- How to complete this task -
Below are the records; output them exactly from the first line through the line with "nc.scalar.activation(dst[0:rows, t0:t0 +", stopping there.

- Entries provided -
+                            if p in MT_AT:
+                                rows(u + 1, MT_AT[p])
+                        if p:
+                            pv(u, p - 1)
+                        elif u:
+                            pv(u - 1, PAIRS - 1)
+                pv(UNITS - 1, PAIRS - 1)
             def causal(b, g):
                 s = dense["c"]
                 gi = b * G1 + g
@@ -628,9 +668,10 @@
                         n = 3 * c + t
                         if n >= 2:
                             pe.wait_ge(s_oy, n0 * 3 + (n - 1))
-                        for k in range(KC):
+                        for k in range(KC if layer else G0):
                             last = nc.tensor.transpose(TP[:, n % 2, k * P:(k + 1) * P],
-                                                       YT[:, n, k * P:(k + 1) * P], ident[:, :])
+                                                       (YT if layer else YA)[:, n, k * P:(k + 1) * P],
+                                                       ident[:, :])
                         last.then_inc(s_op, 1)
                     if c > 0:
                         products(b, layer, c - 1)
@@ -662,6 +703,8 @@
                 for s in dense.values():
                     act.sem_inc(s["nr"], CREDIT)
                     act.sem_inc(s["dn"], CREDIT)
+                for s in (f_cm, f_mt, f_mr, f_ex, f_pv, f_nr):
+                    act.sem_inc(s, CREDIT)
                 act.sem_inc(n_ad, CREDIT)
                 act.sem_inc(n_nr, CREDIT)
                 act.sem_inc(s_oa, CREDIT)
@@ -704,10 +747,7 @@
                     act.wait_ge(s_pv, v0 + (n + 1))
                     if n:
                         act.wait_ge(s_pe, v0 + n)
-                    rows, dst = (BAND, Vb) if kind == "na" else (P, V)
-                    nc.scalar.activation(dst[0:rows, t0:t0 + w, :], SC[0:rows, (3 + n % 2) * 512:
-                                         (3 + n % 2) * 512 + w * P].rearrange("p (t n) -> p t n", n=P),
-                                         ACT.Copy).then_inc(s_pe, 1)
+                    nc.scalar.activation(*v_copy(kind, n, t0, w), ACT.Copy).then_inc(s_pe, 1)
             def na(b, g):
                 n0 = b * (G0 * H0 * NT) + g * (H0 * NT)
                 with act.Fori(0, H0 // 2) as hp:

- Result -
+                            if p in MT_AT:
+                                rows(u + 1, MT_AT[p])
+                        if p:
+                            pv(u, p - 1)
+                        elif u:
+                            pv(u - 1, PAIRS - 1)
+                pv(UNITS - 1, PAIRS - 1)
             def causal(b, g):
                 s = dense["c"]
                 gi = b * G1 + g
@@ -628,9 +668,10 @@
                         n = 3 * c + t
                         if n >= 2:
                             pe.wait_ge(s_oy, n0 * 3 + (n - 1))
-                        for k in range(KC):
+                        for k in range(KC if layer else G0):
                             last = nc.tensor.transpose(TP[:, n % 2, k * P:(k + 1) * P],
-                                                       YT[:, n, k * P:(k + 1) * P], ident[:, :])
+                                                       (YT if layer else YA)[:, n, k * P:(k + 1) * P],
+                                                       ident[:, :])
                         last.then_inc(s_op, 1)
                     if c > 0:
                         products(b, layer, c - 1)
@@ -662,6 +703,8 @@
                 for s in dense.values():
                     act.sem_inc(s["nr"], CREDIT)
                     act.sem_inc(s["dn"], CREDIT)
+                for s in (f_cm, f_mt, f_mr, f_ex, f_pv, f_nr):
+                    act.sem_inc(s, CREDIT)
                 act.sem_inc(n_ad, CREDIT)
                 act.sem_inc(n_nr, CREDIT)
                 act.sem_inc(s_oa, CREDIT)
@@ -704,10 +747,7 @@
                     act.wait_ge(s_pv, v0 + (n + 1))
                     if n:
                         act.wait_ge(s_pe, v0 + n)
-                    rows, dst = (BAND, Vb) if kind == "na" else (P, V)
-                    nc.scalar.activation(dst[0:rows, t0:t0 + w, :], SC[0:rows, (3 + n % 2) * 512:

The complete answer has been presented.